Development of prediction method for mold sticking breakout based on density-based spatial clustering of applications with noise and dynamic time warping

As the core component of continuous casting machines, complex behaviors of fluid flow, heat transfer, mass transfer, and solidification occurring inside the mold are the key factors affecting the slabs quality. Breakout is one of the most catastrophic accidents in continuous casting process, which brings severe impacts on personal security, smooth producing, slab quality, and caster equipment. In particular, with the development of the high-speed casting technology, quality defects and sticking breakouts caused by high-load emerge frequently and missing or false alarms for online prediction of breakout occasionally occur. Thus, accurate identification and prediction for the mold breakout is a top priority for online processing control. Considering the typical temperature characteristics of “time lag” and “space inversion” during a breakout, this paper introduced the concepts of dynamic time warping (DTW) and density-based spatial clustering of applications with noise (DBSCAN) in machine learning. On the basis of collecting and distinguishing the typical change modes of mold temperature, an integrated novel method for predicting breakout was developed. The proposed method applied DTW to measure the similarity of mold thermocouple temperature under different casting speeds, steel grades, and other operating conditions, while DBSCAN was used to cluster and separate the temperature samples between normal casting status and sticking breakout. On the basis of the above mentioned method, the results show that the mold sticking breakout can be effectively detected and predicted.
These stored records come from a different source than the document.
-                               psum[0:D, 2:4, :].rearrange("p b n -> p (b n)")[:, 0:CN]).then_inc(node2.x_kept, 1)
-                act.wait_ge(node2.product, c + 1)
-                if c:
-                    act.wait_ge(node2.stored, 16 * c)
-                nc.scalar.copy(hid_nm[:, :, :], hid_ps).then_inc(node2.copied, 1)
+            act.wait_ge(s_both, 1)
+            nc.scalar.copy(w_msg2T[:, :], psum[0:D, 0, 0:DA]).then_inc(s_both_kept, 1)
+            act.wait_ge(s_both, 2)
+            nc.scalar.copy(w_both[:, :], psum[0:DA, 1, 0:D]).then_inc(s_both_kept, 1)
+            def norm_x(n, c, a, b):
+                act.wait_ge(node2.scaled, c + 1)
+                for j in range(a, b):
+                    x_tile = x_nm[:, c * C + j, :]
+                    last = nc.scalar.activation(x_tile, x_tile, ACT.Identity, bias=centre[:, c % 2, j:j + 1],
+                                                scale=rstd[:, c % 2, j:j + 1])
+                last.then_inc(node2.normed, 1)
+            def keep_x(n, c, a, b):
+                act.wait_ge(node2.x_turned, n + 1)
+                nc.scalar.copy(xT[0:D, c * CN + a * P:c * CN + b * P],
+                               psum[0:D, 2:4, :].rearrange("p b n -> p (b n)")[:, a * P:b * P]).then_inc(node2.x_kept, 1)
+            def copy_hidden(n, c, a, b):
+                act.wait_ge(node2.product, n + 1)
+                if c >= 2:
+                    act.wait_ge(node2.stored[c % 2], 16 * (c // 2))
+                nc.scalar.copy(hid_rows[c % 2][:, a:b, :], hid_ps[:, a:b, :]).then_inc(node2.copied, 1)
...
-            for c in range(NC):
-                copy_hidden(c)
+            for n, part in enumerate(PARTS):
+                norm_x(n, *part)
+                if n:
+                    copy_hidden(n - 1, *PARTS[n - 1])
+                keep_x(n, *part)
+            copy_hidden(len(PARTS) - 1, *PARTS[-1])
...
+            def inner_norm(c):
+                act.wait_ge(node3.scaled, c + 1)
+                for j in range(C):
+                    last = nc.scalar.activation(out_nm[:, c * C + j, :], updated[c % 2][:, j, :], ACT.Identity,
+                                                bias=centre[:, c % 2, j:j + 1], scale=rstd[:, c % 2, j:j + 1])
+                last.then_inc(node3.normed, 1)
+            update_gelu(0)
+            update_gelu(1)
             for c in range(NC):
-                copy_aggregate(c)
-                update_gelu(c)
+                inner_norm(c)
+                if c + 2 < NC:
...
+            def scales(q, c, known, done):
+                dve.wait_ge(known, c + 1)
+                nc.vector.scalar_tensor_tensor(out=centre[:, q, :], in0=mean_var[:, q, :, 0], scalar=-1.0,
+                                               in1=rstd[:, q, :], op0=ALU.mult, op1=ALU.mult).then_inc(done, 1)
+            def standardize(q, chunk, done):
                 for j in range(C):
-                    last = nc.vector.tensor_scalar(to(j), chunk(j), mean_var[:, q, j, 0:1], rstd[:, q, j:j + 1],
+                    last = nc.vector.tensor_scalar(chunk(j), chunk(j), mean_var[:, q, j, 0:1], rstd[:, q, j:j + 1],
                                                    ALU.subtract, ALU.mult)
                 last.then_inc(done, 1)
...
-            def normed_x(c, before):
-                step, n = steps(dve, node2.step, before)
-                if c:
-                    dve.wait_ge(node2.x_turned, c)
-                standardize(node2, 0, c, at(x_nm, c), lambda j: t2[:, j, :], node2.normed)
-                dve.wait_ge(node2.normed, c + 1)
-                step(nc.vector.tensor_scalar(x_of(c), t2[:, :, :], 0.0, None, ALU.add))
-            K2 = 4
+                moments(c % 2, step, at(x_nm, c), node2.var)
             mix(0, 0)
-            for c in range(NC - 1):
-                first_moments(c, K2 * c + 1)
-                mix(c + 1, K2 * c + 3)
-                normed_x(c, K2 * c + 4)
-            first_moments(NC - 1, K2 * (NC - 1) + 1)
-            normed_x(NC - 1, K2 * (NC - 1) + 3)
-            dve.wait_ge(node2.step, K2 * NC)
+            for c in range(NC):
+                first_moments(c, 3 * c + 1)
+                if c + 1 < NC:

Compared with the traditional method based on logical judgment and artificial neural network, the clustering-based breakout prediction method does not require manual setting of thresholds or parameters. According to the common rule of temperature variation in historical samples of breakout, the typical characteristics of temperature in time and space can be extracted and fused, and the breakout can be accurately distinguished and predicted, which shows good self-adaptability and robustness.